Our friend Nathan Agin has been living out of a backpack for the last three years, has never been healthier, and is now launching the show Travel. Eat. Thrive.  We’re pretty impressed too and knew we had to share his story with the HCC community.

What’s it all about? Here’s the 40-second version…

HCC: You’ve been a nomad for 1000 days and counting… What sparked your decision to go on the road?

NA: It was May 2010. I had just come back to Los Angeles after a three-month acting gig in Seattle at the Intiman Theatre. Despite being in the best year of my career (stand-up, Super Bowl commercial, regional theatre), I discovered that, after 10 years, I wasn’t passionate about acting any more.

So it became a question: “what DO I want to do?” And then: “if I’m not tied to LA (because of acting), where would I like to go?” At first I just thought of moving to San Francisco (love that city!), but then I wondered if I could recreate my Seattle experience in other places, stopping in for three months at a time and getting comfortable.

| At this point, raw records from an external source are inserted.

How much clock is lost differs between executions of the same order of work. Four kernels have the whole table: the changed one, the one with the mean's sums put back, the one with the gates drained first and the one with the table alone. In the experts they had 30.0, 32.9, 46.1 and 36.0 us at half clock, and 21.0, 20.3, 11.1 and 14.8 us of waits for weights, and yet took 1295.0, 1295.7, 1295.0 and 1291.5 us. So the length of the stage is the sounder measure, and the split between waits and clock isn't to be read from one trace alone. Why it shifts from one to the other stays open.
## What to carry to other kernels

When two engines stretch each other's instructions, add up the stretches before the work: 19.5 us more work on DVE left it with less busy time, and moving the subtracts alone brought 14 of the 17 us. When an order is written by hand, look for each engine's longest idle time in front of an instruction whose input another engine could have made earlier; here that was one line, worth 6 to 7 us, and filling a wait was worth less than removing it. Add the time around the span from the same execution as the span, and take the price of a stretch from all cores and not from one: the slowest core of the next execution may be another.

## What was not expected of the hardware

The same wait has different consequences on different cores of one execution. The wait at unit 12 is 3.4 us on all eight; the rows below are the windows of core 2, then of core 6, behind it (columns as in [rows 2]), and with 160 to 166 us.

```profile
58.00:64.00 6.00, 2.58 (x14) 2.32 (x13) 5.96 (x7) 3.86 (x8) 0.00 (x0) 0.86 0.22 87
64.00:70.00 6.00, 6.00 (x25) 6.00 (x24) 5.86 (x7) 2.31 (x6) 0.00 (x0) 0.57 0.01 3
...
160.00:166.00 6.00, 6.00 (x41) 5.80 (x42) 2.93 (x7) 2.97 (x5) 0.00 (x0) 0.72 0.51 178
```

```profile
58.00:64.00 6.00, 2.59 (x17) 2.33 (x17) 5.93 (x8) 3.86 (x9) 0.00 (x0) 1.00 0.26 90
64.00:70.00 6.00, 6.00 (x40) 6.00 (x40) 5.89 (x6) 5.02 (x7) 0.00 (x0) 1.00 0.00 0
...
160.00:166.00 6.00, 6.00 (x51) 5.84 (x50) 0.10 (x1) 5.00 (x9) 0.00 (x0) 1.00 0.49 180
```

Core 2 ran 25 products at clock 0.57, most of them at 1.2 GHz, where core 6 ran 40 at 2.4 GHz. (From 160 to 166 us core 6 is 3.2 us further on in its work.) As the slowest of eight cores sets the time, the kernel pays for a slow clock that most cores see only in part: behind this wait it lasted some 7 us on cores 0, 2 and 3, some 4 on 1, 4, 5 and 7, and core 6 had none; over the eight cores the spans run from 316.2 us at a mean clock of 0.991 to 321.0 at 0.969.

As anyone who travels can attest, the bug bit hard and once I actually hit the road, I found myself wanting to visit more and more places. Nearly three years later, I still have a deep love for traveling, meeting new people, and encountering new ideas.

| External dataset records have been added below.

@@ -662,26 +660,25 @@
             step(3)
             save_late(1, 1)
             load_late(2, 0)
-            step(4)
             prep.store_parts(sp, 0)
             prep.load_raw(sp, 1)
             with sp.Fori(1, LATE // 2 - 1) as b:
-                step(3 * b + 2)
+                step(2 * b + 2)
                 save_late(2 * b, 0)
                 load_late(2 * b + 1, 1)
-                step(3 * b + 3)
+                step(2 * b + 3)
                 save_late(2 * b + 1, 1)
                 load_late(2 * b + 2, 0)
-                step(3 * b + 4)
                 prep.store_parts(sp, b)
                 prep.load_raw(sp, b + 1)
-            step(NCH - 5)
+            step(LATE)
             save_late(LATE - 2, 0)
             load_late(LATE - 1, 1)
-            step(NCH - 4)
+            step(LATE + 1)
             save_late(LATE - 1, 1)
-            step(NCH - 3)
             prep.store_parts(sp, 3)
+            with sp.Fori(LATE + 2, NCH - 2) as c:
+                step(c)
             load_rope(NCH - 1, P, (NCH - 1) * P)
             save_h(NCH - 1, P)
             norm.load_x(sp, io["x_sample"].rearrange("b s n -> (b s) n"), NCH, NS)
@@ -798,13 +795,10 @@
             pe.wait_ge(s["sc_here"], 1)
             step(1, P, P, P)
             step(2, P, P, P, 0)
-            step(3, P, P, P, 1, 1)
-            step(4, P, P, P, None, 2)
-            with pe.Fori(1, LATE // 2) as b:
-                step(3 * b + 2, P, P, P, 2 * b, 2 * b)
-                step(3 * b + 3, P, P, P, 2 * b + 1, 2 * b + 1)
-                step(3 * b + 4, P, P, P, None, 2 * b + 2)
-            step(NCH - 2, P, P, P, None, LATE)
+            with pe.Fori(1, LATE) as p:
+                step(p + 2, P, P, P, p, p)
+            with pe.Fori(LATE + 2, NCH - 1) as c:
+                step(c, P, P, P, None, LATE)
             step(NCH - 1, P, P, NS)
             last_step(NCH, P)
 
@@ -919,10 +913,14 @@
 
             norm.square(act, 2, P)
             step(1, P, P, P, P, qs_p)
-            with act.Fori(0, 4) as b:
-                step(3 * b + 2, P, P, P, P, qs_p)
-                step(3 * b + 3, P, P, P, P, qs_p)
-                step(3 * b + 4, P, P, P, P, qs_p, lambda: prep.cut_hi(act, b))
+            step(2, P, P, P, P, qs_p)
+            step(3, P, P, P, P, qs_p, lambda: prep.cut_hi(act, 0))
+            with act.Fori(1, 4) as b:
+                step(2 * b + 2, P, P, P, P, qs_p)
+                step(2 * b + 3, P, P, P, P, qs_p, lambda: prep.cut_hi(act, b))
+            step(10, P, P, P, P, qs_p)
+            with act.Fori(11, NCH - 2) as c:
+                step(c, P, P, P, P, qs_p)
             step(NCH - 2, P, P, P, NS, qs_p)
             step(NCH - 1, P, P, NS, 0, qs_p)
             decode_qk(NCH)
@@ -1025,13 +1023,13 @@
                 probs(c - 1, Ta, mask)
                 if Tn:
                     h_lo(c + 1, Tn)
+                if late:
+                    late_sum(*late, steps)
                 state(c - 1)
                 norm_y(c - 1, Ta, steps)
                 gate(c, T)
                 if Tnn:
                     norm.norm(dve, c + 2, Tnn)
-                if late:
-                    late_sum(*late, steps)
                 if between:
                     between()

HCC: We love to ask people “what do you eat?!?” so tell us, what does a typical food day look like for you?

NA: As soon as I wake up, I go for a 1-2 large glasses of water with lemon (and honey/cayenne pepper if available) to rehydrate my body and to jumpstart my digestive organs.

After an hour of creative work, 20-30 minutes of exercise, and 30 minutes of meditation, I’ll fix myself a green smoothie: typically water, banana, spinach, celery or cucumber, ginger, and perhaps some frozen berries. Watch my “Green Smoothie in 3 Easy Steps” video here.

Lunch is a GIANT salad, with many or all of the following: spinach, kale, cucumber, tomatoes, carrots, onion, bell peppers, pumpkin seeds, sunflower seeds, and avocado. For dressing: lemon juice and apple cider vinegar.

Dinner is typically lots of vegetables and herbs (such as zucchini, eggplant, mushrooms, onions, garlic, cauliflower, cilantro—either steamed or sautéed), and perhaps wild-caught salmon or free-range chicken. I also love sweet potatoes every now and then.

Snacks might be fresh fruit (apples, grapefruit), nuts (walnuts, almonds, pecans), and nut butters (almond, cashew, or sunflower).

Learn more about the *exact* recipes I’ve used on the road in my cookbook, Nonstop Awesomeness in the Kitchen.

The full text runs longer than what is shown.